Wednesday, September 28, 2022

Core Post #2 - Mahnoor

This week, though I’ll touch on all of the readings, I want to start with the epistemological (and methodological) arguments made by Parikka and Apperley. I am specifically interested in their claim that “it is necessary to have a more critical appreciation of ‘failure’”(359), emphasizing that it is important to analyze platforms that have failed in one way or another in addition to those which have succeeded. This emphasis is tied to their goal of using media archaeology (as well as media anarchaeology) to form “an explicitly articulated critical methodology” to study platforms (351). Media anarchaeology does not look “to the past or future” but seeks out multiple paths and possibilities, “evoking the speculative, alternative, minor, and even imaginary perspectives of media history” (360).
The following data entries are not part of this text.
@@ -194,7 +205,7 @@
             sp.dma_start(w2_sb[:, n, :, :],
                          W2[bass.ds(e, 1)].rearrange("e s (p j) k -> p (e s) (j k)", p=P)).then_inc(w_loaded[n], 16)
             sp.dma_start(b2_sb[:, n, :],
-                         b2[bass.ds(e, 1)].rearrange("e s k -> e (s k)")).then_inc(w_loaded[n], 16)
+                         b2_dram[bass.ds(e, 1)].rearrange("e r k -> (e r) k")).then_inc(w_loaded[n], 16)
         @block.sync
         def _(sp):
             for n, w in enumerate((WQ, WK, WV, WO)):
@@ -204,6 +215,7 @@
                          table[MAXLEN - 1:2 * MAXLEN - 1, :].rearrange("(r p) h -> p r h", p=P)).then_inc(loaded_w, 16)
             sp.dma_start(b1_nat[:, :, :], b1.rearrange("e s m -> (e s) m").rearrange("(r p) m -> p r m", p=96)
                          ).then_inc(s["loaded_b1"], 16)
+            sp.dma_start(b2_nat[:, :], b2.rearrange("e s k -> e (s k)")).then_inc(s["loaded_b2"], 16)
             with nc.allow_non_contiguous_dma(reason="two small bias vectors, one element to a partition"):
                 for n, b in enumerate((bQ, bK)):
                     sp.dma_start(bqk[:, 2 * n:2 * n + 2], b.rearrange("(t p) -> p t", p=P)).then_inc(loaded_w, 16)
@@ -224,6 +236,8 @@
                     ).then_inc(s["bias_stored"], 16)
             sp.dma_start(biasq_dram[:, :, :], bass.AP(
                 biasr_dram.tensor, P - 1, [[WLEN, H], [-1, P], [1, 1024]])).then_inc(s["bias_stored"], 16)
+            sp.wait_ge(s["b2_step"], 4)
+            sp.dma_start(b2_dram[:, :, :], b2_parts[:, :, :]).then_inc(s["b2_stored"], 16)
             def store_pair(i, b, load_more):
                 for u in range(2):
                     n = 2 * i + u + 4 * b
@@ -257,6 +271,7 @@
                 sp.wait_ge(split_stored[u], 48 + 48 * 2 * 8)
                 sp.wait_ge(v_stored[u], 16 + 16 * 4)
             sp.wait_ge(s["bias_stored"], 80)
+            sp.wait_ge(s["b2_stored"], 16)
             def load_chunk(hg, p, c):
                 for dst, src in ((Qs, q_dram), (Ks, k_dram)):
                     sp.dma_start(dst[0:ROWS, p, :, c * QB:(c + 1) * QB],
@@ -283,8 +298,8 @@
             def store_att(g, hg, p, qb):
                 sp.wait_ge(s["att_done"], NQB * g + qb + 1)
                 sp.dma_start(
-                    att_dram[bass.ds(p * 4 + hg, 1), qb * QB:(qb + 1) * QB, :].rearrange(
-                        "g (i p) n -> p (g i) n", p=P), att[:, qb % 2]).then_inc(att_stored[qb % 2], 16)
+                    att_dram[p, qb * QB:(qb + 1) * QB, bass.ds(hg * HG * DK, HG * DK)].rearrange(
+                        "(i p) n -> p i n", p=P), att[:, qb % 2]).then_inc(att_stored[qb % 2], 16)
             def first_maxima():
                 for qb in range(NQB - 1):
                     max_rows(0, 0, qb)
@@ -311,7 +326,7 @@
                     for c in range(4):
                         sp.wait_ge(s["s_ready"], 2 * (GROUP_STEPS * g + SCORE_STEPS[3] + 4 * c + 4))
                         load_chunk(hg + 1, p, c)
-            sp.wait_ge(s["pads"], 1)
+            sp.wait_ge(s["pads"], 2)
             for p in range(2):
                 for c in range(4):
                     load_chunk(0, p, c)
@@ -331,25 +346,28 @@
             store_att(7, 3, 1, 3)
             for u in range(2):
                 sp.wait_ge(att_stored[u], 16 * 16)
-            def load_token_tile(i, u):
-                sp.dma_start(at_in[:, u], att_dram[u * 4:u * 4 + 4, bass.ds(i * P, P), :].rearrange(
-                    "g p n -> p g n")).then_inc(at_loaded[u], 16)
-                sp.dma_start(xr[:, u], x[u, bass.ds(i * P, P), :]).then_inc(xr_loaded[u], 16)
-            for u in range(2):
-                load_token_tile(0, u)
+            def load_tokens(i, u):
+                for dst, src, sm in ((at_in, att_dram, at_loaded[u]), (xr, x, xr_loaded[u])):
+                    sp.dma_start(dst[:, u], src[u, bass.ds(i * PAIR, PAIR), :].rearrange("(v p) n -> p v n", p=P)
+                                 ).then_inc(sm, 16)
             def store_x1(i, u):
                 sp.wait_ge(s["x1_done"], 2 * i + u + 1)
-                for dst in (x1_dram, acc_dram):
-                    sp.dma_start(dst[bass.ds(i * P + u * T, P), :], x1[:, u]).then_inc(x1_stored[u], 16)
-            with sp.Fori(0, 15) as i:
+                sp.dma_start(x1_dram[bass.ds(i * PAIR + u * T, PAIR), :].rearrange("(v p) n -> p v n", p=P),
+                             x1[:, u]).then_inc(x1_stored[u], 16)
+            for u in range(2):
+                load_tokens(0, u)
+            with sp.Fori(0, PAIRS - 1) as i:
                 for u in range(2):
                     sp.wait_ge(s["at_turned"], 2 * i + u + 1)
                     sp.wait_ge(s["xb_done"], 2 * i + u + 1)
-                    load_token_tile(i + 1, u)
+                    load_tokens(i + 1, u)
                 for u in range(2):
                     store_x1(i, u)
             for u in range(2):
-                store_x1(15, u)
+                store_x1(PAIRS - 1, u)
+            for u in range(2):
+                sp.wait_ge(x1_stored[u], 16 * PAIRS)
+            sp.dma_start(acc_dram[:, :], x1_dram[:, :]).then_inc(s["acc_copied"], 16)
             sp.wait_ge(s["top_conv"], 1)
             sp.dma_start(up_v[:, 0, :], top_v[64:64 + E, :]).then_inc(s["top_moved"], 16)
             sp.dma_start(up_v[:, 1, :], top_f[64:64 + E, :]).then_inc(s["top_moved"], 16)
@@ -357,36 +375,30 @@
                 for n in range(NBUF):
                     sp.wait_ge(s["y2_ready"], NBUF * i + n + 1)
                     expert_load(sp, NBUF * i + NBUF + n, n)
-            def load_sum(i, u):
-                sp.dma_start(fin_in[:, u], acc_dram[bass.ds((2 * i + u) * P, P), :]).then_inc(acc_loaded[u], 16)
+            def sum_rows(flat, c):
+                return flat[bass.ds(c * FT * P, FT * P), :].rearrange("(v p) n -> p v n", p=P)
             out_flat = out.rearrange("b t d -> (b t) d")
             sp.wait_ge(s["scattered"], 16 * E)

This notion of anarchaeology, as well as Parikka and Apperly’s focus on failure, echo in aspects of theorist and visual artist Svetlana Boym’s articulation of “Off-Modern” thinking. I think bringing Boym into conversation with this week’s texts could be fruitful. Boym argues that a form of “lateral” looking across time, genre, and discipline is necessary to understand a world of shifting paradigms, cultural patterns, and new technologies:


“We need to interrupt the new cultural myths that naturalize the homepage and Facebook and that uncannily remind us of the dystopias of the early twentieth century. [...] A new pedagogy is needed to embarrass the digital totality. Off-moderns insist on thinking with error, play, ambiguity, human memory, crisscrossing digital and public space—just for a rainy day. Off-modern new media combines new digital platforms as well as critical reflection on the new forms of digital mediation that have been domesticated to the point of destroying our intimacies. Off-modern new media is about networking across different genres and mediums, reawakening senses and refining sensibilities, exploring diagonal and zigzag thinking and working on a new public architecture.” (Boym 23)
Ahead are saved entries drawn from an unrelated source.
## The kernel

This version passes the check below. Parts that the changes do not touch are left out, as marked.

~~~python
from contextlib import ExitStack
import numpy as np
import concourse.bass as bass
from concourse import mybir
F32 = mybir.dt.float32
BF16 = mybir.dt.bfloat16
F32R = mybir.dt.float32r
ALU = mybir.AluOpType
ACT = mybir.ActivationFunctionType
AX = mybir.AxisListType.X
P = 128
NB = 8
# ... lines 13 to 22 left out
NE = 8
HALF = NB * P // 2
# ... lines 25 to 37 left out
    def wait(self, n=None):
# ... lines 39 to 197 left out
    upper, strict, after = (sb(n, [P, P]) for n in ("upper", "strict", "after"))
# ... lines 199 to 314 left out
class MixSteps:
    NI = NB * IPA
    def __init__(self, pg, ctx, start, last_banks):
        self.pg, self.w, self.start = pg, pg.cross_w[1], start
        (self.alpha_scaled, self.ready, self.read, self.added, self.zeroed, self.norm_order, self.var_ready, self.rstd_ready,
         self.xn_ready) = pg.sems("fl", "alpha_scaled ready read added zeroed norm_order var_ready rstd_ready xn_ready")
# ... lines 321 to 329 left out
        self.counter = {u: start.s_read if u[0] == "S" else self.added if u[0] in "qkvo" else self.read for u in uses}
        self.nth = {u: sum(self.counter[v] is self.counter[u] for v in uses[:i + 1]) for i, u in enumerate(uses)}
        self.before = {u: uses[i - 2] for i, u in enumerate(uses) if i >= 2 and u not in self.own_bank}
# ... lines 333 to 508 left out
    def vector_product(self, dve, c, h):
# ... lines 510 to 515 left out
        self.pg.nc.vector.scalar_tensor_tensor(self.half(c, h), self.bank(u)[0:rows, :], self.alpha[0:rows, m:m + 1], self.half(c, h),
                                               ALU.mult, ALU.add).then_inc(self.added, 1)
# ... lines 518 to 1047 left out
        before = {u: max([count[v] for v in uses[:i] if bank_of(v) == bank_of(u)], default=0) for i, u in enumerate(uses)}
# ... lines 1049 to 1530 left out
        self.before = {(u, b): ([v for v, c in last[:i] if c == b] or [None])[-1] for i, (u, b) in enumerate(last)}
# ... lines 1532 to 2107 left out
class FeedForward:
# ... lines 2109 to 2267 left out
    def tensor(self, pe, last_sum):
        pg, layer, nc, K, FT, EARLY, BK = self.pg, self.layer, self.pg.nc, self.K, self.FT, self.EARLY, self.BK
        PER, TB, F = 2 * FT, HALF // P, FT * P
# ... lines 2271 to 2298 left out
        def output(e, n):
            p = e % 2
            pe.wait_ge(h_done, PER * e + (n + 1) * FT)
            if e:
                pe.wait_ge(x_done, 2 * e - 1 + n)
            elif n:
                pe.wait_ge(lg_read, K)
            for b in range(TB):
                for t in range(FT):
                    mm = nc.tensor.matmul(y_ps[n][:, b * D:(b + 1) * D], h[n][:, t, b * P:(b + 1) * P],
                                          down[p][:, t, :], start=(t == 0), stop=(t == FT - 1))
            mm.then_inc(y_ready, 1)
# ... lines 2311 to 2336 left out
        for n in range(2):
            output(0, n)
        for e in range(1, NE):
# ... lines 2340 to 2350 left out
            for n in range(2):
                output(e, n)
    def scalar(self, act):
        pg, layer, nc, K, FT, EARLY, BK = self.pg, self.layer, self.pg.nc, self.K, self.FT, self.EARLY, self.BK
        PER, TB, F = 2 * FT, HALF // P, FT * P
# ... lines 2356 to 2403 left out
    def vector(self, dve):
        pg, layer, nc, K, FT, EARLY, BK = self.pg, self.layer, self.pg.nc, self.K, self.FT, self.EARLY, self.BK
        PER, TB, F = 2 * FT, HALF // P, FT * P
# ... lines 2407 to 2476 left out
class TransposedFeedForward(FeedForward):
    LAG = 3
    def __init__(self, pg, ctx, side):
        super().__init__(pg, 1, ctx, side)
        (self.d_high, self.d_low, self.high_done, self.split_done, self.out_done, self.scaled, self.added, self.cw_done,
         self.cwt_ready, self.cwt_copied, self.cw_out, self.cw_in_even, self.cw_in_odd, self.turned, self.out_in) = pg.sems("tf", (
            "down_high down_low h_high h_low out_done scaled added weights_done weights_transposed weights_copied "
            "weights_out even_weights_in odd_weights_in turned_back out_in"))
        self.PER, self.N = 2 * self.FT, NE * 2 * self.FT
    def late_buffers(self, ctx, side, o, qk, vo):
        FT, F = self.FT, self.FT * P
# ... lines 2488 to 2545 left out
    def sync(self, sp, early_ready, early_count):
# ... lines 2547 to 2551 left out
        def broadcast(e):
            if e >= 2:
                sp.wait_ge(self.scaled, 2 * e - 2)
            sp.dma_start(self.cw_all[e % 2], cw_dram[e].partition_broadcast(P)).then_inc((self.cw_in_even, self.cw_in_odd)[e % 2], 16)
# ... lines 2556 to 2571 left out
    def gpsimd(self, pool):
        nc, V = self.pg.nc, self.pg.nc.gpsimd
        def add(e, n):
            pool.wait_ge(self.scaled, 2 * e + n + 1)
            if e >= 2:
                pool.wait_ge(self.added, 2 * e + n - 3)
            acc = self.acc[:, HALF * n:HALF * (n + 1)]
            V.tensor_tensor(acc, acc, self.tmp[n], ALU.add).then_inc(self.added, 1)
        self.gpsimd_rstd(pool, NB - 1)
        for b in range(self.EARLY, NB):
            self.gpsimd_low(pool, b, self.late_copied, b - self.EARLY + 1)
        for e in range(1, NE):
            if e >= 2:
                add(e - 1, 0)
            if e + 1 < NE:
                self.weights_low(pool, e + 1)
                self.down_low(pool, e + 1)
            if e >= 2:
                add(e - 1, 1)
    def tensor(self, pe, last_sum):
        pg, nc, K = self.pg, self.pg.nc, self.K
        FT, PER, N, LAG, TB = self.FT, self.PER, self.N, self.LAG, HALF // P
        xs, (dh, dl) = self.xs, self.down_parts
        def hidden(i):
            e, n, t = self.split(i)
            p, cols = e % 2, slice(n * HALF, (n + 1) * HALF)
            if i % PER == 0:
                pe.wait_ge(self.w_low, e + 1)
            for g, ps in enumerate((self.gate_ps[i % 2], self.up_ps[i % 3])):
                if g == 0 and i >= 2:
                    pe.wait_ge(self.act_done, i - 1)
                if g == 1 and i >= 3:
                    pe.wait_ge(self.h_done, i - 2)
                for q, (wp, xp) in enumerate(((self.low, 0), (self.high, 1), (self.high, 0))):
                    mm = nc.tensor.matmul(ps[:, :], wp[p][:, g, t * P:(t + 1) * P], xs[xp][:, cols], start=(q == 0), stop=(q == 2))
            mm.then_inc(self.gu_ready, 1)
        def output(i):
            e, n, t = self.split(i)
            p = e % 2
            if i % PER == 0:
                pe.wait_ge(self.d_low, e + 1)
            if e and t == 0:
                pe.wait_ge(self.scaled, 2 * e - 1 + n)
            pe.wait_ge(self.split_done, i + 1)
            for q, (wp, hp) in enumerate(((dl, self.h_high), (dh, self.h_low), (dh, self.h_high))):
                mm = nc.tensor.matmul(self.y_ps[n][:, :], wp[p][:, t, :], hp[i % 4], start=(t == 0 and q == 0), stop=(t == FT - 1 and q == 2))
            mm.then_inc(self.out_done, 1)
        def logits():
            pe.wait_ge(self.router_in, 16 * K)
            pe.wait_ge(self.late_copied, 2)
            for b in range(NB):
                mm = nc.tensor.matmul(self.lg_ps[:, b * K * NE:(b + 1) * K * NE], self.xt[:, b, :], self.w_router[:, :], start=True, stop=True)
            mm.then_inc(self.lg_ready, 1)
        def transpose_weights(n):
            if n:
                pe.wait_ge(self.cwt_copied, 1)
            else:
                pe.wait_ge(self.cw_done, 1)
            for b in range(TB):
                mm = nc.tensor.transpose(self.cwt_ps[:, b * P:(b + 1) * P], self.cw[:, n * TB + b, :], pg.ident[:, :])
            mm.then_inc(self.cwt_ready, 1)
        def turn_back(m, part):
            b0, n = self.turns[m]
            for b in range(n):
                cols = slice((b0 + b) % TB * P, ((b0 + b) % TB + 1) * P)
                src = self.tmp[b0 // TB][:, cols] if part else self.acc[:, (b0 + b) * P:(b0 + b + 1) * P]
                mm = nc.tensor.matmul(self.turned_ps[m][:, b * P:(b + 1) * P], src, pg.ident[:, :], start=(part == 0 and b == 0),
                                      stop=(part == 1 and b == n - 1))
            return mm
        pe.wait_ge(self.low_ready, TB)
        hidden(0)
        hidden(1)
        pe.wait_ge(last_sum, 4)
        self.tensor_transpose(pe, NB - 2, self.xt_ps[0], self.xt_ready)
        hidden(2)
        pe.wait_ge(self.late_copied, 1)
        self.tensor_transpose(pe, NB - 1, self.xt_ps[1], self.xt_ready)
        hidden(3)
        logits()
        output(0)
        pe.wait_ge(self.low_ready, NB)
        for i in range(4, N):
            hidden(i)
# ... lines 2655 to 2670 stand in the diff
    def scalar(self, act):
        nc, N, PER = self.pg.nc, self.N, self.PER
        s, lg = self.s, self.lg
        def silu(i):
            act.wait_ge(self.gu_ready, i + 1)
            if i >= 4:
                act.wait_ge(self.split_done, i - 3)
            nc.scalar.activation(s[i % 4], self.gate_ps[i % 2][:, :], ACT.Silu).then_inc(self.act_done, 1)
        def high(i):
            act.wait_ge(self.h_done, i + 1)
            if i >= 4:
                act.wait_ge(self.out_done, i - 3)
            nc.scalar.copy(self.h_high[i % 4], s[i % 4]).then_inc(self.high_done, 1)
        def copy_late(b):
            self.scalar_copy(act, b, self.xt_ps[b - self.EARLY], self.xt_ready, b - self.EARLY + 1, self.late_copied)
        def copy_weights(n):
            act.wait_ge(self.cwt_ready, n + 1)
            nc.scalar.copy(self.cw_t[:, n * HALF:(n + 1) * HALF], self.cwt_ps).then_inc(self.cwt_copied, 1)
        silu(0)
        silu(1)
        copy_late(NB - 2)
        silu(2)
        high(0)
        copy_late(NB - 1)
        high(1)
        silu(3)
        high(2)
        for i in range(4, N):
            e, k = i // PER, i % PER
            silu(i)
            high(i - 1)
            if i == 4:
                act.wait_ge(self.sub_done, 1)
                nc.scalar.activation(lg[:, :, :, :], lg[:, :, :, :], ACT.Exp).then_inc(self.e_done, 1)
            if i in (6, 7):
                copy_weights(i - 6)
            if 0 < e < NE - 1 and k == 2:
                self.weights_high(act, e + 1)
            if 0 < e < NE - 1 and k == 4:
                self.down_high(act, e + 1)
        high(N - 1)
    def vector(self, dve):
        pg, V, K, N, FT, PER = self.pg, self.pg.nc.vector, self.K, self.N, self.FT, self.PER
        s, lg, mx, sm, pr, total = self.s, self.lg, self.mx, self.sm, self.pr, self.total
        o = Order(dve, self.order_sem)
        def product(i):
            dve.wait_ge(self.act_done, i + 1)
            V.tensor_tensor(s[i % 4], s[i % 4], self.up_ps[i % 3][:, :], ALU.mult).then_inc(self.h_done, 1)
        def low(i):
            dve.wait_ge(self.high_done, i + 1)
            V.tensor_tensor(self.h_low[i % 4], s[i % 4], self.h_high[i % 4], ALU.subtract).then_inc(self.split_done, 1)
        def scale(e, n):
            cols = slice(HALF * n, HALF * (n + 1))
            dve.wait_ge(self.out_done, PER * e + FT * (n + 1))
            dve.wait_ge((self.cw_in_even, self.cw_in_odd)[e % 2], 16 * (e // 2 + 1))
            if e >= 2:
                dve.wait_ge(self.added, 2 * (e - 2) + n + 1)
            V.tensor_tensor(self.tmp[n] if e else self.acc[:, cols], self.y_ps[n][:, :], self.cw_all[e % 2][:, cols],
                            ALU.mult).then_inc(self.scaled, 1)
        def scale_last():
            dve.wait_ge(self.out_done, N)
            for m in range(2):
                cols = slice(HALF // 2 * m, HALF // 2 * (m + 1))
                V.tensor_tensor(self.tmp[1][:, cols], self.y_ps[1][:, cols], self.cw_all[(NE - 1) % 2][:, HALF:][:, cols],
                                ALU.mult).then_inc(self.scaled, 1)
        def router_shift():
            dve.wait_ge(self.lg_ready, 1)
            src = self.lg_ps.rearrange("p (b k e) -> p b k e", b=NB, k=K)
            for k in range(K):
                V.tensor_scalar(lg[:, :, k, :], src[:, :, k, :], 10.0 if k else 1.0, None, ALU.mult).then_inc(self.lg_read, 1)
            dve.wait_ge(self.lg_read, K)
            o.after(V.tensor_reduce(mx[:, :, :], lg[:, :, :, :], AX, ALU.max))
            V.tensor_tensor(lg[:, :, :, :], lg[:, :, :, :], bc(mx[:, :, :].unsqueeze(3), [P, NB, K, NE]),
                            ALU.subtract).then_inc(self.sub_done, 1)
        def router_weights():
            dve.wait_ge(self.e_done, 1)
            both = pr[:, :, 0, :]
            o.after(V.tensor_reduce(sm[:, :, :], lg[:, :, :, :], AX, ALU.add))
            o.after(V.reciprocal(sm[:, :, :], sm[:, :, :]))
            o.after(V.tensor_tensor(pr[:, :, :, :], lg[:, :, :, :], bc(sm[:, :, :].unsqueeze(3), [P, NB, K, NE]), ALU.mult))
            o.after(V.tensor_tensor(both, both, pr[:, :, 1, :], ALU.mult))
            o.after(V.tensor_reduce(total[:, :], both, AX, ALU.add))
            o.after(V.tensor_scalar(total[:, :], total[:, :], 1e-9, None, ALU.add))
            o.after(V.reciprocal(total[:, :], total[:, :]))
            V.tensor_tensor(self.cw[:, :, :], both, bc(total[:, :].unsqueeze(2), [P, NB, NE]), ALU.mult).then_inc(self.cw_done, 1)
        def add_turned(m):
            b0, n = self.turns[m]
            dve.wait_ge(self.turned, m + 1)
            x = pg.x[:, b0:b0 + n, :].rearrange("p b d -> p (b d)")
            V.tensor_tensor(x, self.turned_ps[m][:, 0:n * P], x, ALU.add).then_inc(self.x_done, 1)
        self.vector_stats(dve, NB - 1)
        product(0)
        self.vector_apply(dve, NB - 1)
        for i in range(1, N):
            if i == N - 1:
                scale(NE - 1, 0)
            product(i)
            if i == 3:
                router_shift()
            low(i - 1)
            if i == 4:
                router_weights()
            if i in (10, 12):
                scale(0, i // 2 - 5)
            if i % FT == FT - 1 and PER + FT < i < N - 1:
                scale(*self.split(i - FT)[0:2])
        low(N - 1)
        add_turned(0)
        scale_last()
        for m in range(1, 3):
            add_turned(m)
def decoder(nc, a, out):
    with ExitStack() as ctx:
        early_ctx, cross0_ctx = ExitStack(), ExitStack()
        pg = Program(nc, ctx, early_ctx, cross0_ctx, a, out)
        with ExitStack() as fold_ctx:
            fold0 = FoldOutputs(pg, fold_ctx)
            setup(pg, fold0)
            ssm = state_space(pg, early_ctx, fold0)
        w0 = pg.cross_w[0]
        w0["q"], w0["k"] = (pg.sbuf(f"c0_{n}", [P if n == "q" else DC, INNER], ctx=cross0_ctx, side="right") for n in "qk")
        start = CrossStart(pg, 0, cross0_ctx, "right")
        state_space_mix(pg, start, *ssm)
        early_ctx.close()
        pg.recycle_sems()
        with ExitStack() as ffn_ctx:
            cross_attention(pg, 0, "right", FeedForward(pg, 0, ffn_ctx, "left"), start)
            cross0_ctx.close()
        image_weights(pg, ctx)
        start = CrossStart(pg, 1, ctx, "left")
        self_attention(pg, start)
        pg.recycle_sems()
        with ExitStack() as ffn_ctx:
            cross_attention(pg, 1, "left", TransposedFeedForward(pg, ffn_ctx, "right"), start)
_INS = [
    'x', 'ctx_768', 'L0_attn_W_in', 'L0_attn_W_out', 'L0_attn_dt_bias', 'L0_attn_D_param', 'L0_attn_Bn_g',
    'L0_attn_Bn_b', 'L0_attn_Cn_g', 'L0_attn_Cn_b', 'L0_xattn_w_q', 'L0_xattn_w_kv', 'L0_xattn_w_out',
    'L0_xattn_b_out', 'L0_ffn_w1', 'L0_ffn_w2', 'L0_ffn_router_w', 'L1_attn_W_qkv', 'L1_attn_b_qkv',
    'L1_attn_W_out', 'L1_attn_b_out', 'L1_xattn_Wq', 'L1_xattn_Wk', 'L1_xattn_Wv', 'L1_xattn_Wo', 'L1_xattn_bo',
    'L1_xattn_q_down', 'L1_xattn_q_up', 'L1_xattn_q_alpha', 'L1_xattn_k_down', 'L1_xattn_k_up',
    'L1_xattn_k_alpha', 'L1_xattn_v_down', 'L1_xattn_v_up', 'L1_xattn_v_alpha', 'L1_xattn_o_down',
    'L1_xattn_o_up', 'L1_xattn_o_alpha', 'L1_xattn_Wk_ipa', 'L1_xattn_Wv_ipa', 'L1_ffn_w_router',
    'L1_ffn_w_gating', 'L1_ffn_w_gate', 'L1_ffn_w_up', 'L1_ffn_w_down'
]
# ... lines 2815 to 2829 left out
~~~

There is also something in Boym’s “lateral” looking that functions similarly to Gillespie’s crafting of a definitional constellation in order to both dissect individual meanings of the word "platform" and to explicate the ways in which these meanings are linked. Like Gillespie, Srnicek too analyzes the platform in its multiple forms. He does so within the category of “business model” (25). In order to grasp what roles platforms – as entities, corporations, websites – and "platforms" – as discursive and rhetorical tools – play in society, it is important to account and allow for ambiguity, multiplicity, and interchangeability, to define terms and then be okay with muddling those definitions in accordance with new circumstances. It is important to look beyond single definitions or ways of looking limited to one vector, to either “past or future”. 
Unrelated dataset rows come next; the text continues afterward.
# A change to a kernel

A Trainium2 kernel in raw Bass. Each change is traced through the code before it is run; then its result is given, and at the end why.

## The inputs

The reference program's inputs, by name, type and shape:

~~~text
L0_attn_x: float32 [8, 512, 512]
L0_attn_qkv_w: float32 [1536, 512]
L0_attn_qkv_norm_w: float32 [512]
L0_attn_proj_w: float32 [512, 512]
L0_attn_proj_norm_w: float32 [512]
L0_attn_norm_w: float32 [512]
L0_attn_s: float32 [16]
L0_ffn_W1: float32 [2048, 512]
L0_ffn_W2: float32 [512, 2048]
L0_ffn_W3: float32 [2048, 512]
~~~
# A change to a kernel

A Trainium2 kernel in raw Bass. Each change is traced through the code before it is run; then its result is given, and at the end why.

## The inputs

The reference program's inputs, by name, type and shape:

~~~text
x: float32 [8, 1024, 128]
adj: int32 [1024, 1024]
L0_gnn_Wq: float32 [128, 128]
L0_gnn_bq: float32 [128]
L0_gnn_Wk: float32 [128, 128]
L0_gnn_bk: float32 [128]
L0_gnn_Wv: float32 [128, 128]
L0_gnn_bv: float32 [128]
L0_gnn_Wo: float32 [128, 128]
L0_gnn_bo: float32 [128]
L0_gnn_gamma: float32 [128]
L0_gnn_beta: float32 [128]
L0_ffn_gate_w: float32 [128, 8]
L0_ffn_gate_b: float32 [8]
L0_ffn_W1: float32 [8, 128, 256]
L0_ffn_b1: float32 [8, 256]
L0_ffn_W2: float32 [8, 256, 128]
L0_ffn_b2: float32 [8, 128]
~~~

The Parrika and Apperley reading, as well as the Boym text, tie into Anable’s advocacy for an approach to platform studies that recognizes platforms as “porous, queerly promiscuous, and radically leaky” (139). This porosity is also connected to the blurred boundaries between different conceptions of “the platform” in Gillespie’s analysis, though Anable perhaps articulates a more radical iteration of these boundaries. Van Dijck too speaks about the ways in which the relationship to technology is not a straightforward one: “Technology shapes sociality as much as sociality shapes technology”(146). She adds that this is a “process in which humans and machines have their own distinctive but mutually shaping roles”(146). I think using the word “distinctive” is interesting. As the boundaries between platforms are leaky and porous – as argued in Anable and implied in Gillespie’s intersecting definitional permutations of platform – and as those platforms themselves are subject to multiple creative vectors of analysis – as argued by Parikka – are the roles that humans and platforms play in relation to one another truly distinctive? That is, are the roles themselves more rigidly defined and delimited than the spaces in which these roles are meant to play out? Anable argues that imagining platforms as sealed black boxes leads to imagining “subjectivity, agency, race, and sexuality” as similarly sealed categories (137), which is why porosity becomes an important characteristic to assign to platforms and platform studies. Would imagining the roles of humans and machines as similarly porous help or hinder the scholarly confrontation of platform power dynamics related to race, gender, and sexuality? Though opening up the categories of digital platforms to ambiguity and leakiness can enable challenging structural power, reducing the "distinctiveness" between human and machine roles feels to me like verging into a realm of dystopic imaginings, perhaps exacerbating existing power struggles.


Boym, Svetlana. The Off-Modern. Bloomsbury Academic, 2017.